Note: MBAM may ask to reboot your computer so it can continue with the removal process, please do so immediately. Failure to reboot will prevent MBAM from removing all of any malware found.

Figment

sweetdaisy wrote: »

Thanks. I tried this and am unable to copy 'C:\windows\system32\services.exe' into the filename box.

Will doing a system restore to a previous time get rid of the trojan?

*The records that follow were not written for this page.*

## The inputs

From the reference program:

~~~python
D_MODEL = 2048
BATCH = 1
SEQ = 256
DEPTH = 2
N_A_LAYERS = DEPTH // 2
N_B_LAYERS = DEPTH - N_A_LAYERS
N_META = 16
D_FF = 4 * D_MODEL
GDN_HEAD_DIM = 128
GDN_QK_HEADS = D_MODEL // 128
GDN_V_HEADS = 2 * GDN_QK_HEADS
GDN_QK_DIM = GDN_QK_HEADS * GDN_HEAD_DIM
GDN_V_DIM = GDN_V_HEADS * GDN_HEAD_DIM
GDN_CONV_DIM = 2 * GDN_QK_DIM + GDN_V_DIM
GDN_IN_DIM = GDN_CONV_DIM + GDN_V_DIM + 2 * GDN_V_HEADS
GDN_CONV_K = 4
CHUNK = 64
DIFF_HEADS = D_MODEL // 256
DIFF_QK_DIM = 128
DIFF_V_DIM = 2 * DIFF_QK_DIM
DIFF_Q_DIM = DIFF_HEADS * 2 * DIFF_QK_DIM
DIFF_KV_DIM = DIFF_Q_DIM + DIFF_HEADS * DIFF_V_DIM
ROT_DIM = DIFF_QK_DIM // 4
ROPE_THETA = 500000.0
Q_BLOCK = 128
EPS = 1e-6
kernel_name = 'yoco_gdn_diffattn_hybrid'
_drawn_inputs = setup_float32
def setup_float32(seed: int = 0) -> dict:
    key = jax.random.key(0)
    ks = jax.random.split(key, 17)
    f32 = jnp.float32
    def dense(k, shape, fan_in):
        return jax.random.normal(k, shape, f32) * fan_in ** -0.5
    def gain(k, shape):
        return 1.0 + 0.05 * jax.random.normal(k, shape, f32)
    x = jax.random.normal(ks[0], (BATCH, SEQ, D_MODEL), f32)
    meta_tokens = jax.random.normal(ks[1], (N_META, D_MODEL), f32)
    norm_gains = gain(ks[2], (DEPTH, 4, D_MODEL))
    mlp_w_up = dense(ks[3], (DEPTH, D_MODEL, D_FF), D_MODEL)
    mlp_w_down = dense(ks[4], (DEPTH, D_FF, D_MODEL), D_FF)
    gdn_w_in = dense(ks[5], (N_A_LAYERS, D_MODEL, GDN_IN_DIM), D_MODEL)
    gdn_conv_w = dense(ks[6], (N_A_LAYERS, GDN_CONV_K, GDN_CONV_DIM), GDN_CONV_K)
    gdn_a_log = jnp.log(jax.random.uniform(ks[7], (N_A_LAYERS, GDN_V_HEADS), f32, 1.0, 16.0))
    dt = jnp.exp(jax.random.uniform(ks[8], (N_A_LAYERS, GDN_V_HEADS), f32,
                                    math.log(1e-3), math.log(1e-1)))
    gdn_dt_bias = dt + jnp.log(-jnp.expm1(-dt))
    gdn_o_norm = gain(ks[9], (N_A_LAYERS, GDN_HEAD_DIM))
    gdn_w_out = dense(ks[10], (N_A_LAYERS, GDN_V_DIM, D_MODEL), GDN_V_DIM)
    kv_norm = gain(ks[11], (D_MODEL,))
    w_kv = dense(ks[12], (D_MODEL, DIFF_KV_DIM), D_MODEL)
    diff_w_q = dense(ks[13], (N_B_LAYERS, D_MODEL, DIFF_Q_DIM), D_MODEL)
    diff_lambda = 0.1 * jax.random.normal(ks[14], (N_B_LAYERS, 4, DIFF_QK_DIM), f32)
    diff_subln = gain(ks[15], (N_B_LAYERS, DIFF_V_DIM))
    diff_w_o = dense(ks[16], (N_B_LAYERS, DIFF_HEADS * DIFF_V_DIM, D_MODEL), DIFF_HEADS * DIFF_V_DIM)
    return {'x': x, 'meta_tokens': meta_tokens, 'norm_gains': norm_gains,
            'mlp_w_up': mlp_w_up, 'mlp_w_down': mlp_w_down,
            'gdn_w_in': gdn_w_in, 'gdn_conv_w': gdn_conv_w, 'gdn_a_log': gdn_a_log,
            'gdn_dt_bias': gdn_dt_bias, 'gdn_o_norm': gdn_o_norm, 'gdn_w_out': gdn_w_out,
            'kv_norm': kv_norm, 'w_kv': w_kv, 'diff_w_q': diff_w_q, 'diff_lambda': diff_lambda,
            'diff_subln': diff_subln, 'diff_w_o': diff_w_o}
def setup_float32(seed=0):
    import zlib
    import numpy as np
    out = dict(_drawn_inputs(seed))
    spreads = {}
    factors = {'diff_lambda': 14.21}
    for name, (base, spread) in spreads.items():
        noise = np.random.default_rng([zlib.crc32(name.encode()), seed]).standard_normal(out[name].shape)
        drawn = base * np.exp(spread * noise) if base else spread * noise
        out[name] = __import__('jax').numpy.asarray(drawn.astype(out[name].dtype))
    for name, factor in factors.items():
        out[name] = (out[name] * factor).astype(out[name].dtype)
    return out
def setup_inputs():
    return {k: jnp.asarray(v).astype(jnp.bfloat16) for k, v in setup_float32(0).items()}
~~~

You don't copy (as in copy and paste). From the VirusTotal page, click on Choose File then navigate to the folder containing the file you wish to upload (in this case C:\windows\system32\services.exe). Click once on the file, click Open. Then back on the VirusTotal page click Scan it!

waddler_8

I maybe didn't explain it well enough.

When you click on choose file, a file upload dialogue window opens. It's into there where you paste C:\windows\system32\services.exe and click open. That enters it into virustotal's choose file box.

waddler_8

Better?

Go here

• Click Choose file
• A separate File Upload window will open.
• Copy C:\windows\system32\services.exe & paste it into the File name box in the file upload window.
• Click open.
• On VirusTotal, the filename (services.exe) should appear in the Choose File box
• click scan it
• Click reanalyse if prompted

Copy and paste the link from the address bar when finished and post it here, or copy & paste the SHA256: value & post it here.

sweetdaisy

Thanks Waddler_8 . I have been out for most of the day so going to have another go. I am running Malwarebytes at the moment.

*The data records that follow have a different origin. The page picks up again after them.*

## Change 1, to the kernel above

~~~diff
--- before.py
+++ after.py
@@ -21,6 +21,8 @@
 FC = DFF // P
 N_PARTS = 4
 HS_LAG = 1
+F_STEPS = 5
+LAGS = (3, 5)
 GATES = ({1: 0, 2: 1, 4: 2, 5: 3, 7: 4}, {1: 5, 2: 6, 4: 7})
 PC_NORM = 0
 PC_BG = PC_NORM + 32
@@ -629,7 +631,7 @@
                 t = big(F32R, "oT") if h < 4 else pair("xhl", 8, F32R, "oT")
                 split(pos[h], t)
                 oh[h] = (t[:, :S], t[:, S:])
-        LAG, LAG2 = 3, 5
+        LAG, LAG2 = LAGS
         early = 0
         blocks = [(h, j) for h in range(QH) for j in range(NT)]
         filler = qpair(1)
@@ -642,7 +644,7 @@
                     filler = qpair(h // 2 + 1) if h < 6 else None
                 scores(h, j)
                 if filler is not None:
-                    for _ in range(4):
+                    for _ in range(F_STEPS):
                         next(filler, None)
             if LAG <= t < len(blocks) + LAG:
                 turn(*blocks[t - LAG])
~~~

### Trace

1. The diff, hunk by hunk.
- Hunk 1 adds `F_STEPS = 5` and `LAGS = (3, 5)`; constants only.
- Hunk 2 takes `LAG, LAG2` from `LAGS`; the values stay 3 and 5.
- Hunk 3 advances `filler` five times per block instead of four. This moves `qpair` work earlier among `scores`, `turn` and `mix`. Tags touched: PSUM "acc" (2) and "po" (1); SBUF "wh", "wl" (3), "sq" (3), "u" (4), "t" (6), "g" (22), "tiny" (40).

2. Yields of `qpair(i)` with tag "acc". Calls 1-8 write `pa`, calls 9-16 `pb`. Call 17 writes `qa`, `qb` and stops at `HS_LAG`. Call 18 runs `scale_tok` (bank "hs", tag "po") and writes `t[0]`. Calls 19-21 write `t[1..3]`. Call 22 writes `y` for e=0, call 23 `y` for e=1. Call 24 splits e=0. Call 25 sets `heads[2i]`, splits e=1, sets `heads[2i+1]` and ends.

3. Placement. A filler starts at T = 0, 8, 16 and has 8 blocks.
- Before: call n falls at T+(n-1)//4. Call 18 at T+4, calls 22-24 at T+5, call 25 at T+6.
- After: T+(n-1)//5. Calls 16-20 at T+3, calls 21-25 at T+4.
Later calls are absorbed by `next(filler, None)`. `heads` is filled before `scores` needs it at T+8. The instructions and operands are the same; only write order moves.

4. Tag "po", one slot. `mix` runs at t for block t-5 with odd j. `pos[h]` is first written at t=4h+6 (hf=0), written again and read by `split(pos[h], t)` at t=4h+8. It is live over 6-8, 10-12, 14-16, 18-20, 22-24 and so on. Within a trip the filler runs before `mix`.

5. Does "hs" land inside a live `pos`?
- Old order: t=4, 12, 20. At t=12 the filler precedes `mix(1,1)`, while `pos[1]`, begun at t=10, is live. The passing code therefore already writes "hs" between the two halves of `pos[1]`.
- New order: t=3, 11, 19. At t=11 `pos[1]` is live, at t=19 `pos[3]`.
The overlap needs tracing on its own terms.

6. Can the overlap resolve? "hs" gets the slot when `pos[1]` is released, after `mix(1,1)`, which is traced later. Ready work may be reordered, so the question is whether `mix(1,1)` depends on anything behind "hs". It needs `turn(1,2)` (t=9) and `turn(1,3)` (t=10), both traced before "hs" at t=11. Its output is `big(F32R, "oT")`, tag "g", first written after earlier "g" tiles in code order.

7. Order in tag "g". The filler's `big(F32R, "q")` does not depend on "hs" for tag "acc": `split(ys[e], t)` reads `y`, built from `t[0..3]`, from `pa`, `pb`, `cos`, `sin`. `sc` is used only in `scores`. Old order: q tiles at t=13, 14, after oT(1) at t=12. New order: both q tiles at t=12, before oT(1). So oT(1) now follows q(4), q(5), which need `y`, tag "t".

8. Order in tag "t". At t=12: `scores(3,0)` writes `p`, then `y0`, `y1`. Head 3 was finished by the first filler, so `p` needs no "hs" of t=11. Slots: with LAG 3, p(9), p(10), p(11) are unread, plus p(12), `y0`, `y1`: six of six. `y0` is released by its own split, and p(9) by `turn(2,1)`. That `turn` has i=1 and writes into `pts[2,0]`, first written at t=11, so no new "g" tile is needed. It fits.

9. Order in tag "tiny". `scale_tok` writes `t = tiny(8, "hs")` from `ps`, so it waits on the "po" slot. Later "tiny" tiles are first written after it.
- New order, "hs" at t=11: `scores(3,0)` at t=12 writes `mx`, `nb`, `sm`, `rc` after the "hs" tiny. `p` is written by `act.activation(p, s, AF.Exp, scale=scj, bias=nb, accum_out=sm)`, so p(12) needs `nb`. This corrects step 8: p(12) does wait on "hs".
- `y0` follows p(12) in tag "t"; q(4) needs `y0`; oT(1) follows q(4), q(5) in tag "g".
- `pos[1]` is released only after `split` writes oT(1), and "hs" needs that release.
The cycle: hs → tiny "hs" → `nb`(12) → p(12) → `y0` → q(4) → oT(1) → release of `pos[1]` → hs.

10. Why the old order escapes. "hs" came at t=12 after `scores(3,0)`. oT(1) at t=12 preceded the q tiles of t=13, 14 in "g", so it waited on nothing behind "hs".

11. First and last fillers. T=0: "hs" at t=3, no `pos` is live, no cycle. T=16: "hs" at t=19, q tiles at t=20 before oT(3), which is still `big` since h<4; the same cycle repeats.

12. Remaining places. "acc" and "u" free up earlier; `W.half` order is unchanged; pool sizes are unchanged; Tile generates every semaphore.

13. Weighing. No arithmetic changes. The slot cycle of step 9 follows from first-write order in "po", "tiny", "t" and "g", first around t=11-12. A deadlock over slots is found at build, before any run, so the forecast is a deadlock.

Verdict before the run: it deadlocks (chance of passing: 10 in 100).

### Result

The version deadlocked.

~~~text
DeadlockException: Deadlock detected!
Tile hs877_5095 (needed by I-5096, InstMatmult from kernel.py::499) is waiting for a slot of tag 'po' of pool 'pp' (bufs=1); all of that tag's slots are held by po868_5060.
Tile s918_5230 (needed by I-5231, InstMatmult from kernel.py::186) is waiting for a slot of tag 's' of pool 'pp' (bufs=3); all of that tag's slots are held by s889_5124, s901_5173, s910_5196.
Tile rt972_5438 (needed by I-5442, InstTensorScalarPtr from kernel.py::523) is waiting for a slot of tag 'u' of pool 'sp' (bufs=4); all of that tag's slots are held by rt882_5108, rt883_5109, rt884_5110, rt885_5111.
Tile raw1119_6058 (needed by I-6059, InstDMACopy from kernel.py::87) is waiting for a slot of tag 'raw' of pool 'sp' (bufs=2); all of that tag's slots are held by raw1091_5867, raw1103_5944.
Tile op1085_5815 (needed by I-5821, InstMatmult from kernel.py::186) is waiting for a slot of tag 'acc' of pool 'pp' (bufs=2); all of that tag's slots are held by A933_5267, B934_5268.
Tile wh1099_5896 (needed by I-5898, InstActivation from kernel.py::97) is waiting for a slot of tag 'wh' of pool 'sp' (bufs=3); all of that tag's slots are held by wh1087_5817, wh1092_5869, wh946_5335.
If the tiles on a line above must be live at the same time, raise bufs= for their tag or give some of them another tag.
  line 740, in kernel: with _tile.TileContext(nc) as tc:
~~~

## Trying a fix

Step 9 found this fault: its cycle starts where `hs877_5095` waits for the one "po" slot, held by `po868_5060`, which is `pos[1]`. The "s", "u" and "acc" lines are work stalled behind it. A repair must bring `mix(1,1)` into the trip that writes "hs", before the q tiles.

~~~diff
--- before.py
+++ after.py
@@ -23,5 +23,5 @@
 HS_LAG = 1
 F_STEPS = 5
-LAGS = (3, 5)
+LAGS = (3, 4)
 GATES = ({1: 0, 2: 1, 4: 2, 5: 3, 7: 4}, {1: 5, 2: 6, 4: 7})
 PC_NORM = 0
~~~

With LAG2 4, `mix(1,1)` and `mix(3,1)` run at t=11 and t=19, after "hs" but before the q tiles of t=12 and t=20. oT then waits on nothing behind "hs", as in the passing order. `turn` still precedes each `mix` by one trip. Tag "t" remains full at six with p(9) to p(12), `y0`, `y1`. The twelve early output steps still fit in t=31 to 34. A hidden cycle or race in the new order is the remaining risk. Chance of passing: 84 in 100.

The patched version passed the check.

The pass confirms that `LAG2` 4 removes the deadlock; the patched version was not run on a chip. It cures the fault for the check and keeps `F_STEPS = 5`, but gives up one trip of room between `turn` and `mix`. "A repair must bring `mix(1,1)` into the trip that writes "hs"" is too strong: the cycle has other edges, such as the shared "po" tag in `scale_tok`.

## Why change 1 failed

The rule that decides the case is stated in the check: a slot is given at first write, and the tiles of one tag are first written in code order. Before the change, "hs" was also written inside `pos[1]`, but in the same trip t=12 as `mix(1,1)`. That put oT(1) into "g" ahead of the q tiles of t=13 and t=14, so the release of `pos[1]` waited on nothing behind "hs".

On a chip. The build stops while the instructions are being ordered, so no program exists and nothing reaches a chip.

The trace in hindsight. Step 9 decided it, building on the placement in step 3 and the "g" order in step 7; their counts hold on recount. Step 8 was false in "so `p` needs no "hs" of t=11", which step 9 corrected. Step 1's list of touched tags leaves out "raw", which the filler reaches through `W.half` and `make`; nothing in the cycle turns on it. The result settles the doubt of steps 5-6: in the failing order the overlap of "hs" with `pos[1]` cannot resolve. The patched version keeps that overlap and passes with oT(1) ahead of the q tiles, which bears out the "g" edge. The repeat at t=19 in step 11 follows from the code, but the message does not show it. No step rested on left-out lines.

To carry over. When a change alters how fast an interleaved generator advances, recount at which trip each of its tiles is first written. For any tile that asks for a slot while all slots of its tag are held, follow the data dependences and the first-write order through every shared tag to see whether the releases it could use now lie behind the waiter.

I went into the Control Panel, but the link to restore computer to an earlier date didn't work (won't let me click on it - using Windows 7) as I was going to try this. Hubby said to restore computer to factory settings, but know that this will be a hassle as I will have to install everything again.

sweetdaisy

waddler_8 wrote: »

Better?

Go here

• Click Choose file
• A separate File Upload window will open.
• Copy C:\windows\system32\services.exe & paste it into the File name box in the file upload window.
• Click open.
• On VirusTotal, the filename (services.exe) should appear in the Choose File box
• click scan it
• Click reanalyse if prompted

Copy and paste the link from the address bar when finished and post it here, or copy & paste the SHA256: value & post it here.

Here is the SHA value

SHA256: 00d8538999941044286c2ad69600b4c158dbc7a1da6546b49f73327cbb5c3453

waddler_8

sweetdaisy wrote: »

Here is the SHA value

That's actually services.msc that's been scanned.

https://www.virustotal.com/file/00d8538999941044286c2ad69600b4c158dbc7a1da6546b49f73327cbb5c3453/analysis/

Did you run Malwarebytes - Did it detect anything?

Is AVG still detecting services.exe?